Auch die Schizophrenie ist eine gravierende Erkrankung, sie tritt im Laufe des Lebens bei etwa einem Prozent der Deutschen auf, Wissenschaftler gehen aktuell von etwa 800.000 Betroffenen aus. Sie leiden unter einer gestörten Wahrnehmung, es kann zu Halluzinationen oder Wahnvorstellungen kommen. Oftmals sind die Erkrankten noch sehr jung, zwischen der Pubertät und dem 30. Lebensjahr erfolgt die erste Akutphase. „Dem eigentlichen Ausbruch der Schizophrenie geht meist eine mehrjährige Phase voraus, in denen erste Anzeichen auf die spätere Erkrankung hindeuten“, sagt Professor Wolfgang Gaebel, Direktor der Klinik und Poliklinik für Psychiatrie und Psychotherapie der Heinrich-Heine Universität und gleichzeitig Sprecher des Kompetenznetzes Schizophrenie. „Eine verzögerte Behandlung geht oftmals mit schwerwiegenden Nachteilen für die weitere Erkrankung einher, zum Beispiel dem deutlichen Abfall der sozialen und beruflichen Funktionsfähigkeit.“ Deshalb wollen die Wissenschaftler Wege finden, Risikopersonen in einer möglichen Entwicklung in eine Psychose möglichst frühzeitig zu erkennen und zu behandeln.

In dem durch das Bundesministerium für Bildung und Forschung geförderten Verbund wurde unter anderem untersucht, wie sich eine frühe Therapie von Betroffenen auf den weiteren Krankheitsverlauf auswirkt. Erstmalig wurden bundesweit vier Früherkennungszentren gegründet und betroffene Menschen für zwei große Studien untersucht. Es zeigte sich, dass eine verhaltenstherapeutische Behandlung von Risikopatienten zu einem frühen Zeitpunkt Übergänge von einer leichten zu einer schweren psychotischen Störung in vielen Fällen erfolgreich verhindern konnte.

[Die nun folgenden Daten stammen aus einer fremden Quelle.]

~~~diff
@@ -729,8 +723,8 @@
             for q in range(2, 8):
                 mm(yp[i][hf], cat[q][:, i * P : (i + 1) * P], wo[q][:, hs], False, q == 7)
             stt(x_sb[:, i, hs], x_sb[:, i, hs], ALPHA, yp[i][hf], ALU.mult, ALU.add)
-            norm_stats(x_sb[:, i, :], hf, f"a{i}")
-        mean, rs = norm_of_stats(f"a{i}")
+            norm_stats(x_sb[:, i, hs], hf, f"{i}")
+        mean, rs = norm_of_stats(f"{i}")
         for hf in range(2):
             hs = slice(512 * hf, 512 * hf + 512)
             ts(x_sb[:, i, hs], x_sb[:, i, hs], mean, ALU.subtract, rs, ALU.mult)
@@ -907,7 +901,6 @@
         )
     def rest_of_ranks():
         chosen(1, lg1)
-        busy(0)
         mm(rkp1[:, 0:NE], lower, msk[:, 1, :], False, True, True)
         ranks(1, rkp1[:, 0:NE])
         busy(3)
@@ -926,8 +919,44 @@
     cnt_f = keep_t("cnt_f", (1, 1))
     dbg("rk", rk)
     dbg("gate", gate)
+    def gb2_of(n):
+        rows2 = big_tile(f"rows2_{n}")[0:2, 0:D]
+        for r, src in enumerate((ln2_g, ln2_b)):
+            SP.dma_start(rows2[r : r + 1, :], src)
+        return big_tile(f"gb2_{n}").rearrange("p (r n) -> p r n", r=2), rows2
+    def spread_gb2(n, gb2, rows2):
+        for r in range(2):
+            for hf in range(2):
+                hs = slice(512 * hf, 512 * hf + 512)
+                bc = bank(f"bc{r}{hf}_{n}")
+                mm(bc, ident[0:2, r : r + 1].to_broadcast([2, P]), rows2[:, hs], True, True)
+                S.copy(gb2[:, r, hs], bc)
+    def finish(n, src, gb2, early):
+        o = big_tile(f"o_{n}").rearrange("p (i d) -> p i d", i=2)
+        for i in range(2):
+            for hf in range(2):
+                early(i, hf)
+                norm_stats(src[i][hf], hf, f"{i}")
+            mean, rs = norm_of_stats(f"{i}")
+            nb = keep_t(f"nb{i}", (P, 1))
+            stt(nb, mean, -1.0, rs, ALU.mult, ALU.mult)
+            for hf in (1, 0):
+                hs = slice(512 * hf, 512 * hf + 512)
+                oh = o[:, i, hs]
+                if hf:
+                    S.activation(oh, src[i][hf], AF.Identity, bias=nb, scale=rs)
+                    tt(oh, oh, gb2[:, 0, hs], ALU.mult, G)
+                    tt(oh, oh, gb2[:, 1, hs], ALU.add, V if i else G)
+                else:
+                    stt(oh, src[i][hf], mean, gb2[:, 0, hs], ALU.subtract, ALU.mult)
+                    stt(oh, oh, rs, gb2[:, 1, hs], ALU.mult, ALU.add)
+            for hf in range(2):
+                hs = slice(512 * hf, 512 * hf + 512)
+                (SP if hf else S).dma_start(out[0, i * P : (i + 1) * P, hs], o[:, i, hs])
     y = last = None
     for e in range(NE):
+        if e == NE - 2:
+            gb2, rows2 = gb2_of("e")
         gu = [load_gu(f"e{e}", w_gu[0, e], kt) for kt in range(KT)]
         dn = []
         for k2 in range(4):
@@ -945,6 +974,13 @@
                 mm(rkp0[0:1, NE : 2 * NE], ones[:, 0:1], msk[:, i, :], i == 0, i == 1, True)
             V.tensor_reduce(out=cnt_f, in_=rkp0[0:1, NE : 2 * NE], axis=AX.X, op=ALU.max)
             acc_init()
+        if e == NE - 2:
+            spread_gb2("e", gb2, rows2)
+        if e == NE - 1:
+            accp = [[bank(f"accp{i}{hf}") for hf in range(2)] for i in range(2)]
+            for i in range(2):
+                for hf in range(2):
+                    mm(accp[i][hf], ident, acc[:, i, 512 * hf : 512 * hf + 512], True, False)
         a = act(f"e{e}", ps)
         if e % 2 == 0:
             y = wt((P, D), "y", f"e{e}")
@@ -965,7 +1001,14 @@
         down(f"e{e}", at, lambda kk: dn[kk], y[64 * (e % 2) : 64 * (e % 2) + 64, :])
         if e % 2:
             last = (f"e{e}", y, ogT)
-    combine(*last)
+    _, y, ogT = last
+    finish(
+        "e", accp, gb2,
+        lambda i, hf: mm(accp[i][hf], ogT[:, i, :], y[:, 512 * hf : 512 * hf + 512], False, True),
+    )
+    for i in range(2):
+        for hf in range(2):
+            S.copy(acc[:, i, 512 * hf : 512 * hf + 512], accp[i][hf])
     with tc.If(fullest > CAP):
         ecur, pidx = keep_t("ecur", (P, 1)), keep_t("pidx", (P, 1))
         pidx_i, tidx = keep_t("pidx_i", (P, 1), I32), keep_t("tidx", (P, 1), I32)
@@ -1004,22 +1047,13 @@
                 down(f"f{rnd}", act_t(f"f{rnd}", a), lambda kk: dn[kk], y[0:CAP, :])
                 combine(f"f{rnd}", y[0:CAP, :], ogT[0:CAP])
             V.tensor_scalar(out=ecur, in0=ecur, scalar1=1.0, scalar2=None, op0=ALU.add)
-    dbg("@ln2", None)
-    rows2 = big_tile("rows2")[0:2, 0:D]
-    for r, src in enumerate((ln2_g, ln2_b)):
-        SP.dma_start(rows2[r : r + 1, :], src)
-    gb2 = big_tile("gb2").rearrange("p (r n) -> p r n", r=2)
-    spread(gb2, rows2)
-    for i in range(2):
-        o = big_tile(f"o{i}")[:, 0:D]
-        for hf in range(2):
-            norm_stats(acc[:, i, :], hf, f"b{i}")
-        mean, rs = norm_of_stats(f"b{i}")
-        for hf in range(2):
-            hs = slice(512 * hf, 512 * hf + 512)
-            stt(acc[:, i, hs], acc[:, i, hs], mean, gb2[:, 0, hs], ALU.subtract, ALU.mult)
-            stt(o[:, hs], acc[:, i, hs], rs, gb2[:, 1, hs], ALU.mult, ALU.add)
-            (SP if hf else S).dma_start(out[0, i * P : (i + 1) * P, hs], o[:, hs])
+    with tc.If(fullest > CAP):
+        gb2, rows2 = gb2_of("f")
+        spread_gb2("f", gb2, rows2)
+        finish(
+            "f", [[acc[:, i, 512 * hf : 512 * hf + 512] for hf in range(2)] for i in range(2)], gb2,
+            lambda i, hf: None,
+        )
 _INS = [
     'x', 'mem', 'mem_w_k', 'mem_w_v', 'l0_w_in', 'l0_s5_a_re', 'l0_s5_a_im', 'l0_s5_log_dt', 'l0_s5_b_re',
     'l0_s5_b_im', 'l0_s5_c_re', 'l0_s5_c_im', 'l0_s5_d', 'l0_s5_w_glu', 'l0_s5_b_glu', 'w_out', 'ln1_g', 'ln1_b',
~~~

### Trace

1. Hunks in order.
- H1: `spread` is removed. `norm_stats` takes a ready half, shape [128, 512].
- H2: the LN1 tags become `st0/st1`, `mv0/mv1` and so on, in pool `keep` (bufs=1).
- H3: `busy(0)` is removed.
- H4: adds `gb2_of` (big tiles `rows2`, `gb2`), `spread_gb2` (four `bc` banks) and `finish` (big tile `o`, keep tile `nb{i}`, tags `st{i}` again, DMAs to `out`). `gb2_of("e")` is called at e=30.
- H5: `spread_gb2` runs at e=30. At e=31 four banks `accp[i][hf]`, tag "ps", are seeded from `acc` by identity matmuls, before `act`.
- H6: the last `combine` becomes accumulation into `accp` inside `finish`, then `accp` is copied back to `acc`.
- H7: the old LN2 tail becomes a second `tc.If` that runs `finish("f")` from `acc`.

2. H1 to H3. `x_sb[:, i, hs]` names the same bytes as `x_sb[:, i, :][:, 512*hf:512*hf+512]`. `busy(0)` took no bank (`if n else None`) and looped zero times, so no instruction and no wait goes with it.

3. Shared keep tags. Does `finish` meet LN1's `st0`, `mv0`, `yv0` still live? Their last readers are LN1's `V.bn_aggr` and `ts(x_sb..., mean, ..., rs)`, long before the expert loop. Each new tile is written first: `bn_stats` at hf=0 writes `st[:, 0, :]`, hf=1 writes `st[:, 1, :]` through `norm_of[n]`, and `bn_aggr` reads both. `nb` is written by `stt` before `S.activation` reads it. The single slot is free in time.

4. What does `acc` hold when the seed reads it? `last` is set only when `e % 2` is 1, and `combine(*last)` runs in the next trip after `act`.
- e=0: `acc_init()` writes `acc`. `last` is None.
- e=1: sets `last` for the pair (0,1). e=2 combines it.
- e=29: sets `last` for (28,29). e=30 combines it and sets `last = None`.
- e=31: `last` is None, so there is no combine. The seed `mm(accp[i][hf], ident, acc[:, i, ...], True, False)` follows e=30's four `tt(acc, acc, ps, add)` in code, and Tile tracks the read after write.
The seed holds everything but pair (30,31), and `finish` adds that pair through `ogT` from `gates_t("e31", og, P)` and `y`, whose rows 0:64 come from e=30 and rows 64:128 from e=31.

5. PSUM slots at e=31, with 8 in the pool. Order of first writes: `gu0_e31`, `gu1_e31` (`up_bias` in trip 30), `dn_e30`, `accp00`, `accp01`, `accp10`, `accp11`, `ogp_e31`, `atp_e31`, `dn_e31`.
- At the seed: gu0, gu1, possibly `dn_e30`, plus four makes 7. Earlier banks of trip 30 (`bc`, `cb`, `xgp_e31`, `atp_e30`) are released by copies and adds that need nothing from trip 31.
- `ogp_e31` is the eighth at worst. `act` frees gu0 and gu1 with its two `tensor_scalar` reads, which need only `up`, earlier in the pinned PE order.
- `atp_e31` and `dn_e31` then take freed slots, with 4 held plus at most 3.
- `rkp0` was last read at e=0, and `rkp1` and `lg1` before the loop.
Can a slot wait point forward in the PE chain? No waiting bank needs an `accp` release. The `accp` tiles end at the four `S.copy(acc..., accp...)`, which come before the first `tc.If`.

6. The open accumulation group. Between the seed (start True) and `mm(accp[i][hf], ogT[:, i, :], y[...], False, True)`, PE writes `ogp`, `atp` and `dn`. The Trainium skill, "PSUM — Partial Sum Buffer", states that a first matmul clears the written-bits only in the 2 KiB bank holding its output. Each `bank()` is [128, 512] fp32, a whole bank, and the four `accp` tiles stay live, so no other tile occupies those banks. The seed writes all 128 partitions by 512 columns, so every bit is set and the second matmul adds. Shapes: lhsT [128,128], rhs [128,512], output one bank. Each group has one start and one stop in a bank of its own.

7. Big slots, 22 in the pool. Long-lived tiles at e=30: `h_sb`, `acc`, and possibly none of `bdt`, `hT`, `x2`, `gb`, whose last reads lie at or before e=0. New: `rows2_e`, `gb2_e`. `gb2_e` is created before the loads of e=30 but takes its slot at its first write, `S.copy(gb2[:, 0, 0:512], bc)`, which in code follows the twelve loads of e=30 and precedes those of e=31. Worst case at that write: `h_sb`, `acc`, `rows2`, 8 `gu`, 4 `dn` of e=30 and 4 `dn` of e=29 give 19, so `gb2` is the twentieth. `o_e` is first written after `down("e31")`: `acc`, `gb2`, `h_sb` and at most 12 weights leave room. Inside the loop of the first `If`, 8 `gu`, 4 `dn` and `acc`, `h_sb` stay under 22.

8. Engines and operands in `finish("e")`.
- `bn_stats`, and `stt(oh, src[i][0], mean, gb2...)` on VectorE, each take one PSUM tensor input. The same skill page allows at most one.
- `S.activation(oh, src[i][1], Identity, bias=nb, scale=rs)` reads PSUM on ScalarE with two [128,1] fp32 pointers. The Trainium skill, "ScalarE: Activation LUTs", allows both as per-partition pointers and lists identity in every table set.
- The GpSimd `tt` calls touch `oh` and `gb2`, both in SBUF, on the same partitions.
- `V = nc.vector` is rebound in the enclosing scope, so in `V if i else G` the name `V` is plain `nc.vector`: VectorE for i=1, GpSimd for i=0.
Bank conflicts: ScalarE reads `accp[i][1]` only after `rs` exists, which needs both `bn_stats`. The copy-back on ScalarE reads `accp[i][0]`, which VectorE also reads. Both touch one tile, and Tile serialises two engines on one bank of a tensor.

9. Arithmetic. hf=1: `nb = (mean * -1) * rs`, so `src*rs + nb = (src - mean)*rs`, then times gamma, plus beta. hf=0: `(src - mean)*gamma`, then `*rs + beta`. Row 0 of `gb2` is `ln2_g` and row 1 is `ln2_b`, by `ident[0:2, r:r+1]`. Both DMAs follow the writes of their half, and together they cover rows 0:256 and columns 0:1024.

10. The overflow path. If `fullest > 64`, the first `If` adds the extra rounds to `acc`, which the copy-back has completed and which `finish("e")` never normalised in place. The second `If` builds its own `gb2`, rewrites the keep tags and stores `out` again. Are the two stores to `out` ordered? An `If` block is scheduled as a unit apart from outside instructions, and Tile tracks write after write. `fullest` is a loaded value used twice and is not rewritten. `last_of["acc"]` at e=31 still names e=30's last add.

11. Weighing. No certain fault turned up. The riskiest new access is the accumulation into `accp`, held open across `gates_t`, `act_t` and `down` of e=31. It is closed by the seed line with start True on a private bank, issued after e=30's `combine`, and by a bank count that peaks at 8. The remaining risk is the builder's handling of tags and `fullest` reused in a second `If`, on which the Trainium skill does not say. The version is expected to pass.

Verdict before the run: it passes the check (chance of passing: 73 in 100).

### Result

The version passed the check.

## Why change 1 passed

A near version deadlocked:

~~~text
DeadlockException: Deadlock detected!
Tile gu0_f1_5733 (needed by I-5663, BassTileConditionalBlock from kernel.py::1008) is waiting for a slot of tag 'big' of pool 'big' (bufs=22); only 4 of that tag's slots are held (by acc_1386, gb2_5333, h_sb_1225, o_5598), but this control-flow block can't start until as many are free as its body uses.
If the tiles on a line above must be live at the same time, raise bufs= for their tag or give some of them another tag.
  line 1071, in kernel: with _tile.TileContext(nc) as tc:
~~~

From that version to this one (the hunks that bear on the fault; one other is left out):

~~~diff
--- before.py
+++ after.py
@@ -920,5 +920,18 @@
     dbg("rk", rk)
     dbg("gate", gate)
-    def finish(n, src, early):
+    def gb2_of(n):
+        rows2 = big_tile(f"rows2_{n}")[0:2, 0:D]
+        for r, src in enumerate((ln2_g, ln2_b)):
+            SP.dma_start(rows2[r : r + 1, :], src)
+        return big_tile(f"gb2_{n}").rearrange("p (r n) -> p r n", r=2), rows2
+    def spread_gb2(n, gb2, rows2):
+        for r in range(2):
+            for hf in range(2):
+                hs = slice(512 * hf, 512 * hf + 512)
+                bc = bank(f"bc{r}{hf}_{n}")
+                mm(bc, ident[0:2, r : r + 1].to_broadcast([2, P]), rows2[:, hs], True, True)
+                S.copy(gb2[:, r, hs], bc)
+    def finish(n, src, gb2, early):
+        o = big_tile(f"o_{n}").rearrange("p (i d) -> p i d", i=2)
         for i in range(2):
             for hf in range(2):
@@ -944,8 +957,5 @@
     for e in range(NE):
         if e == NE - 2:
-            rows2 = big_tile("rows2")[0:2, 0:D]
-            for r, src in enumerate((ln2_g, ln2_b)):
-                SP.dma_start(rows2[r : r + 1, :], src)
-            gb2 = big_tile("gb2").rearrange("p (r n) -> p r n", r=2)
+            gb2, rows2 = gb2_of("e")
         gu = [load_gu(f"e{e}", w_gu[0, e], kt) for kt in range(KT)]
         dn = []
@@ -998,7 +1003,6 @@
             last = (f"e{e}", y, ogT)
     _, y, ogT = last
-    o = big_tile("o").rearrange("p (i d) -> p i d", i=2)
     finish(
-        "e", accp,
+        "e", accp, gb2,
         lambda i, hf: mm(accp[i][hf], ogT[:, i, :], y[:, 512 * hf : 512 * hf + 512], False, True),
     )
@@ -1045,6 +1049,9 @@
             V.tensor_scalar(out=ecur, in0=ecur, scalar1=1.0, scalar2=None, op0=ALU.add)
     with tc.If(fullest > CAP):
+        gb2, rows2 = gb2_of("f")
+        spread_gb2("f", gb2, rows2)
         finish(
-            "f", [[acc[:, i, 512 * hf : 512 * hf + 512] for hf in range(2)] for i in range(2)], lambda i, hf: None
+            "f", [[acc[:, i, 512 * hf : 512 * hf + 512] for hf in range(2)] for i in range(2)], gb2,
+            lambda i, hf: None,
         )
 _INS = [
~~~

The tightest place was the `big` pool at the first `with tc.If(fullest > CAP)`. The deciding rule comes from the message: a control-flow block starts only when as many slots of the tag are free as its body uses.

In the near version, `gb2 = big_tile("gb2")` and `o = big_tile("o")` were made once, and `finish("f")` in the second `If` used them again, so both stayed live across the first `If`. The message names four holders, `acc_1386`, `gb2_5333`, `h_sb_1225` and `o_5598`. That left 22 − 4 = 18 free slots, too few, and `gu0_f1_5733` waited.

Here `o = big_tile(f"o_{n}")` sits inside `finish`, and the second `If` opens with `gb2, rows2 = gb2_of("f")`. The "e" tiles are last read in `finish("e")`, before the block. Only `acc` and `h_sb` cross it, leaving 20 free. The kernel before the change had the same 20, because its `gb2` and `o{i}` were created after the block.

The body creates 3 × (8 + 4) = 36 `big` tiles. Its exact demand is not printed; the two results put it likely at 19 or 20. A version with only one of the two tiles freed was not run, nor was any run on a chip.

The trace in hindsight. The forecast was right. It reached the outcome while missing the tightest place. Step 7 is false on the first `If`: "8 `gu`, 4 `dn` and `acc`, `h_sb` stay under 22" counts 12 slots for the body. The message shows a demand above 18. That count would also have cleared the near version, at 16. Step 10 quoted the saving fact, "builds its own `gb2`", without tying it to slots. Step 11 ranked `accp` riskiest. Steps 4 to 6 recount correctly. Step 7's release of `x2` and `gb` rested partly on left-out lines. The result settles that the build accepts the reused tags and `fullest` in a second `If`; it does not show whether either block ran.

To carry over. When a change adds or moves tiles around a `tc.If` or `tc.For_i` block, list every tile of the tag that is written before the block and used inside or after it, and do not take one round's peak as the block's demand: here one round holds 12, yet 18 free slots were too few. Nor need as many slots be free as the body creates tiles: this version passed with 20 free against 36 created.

In anderen Fällen konnte die frühe Therapie die bereits bestehende Symptomatik abmildern. Den Wissenschaftlern gelang ein Meilenstein in der psychiatrischen Früherkennung. „Psychiater werden ja oftmals als reine Pillenverschreiber verschrien“, sagt Gaebel, „und das geschieht zu Unrecht.“ So bestehe die Therapie schizophrener Erkrankungen immer aus mehreren Bausteinen mit medikamentösen und psychotherapeutischen Behandlungsmethoden und Hilfen zur Wiedereingliederung in ein möglichst normales Leben. Hierzu habe eine Untersuchung des Kompetenznetzes Schizophrenie gezeigt, dass selbst nach einjährigem stabilen Krankheitsverlauf unter antipsychotischer Medikation, diese Medikamente nicht einfach abgesetzt werden können.

Eine weitere Schwierigkeit ist es, Ersterkrankte in der Therapie zu halten. Vielfach hoffen die Betroffenen, dass ihre Schizophrenie ein einmaliger Fall bleibt und brechen die Therapie ab. Tatsächlich erkranken nur 25 Prozent der Menschen einmalig an einer Schizophrenie, die Mehrheit ist von weiteren Episoden nicht gefeit. „In anderen Ländern wie in Großbritannien gibt es für diese Menschen spezielle Behandlungsangebote“, berichtet Professor Wolfgang Wölwer, Leiter der Netzwerkzentrale des Kompetenznetzes. „Die Ersterkrankten werden hier zunächst behandelt und dann auch fortlaufend betreut, etwa in regelmäßigen Sprechstunden. Dabei werden auch die Familien stärker mit eingebunden, ein Ansprechpartner kümmert sich kontinuierlich um den Erkrankten. „Es zeigt sich in diesen Ländern, dass man so die Menschen besser erreicht“, berichtet Wölwer, außerdem sei es auch ein gesundheitsökonomischer Nutzen. „Es hilft Kosten zu sparen – durch die viele Rückfälle, die so vermieden werden.“ Die Aktiven des Kompetenznetzes arbeiten schon an einem passenden Konzept für Deutschland.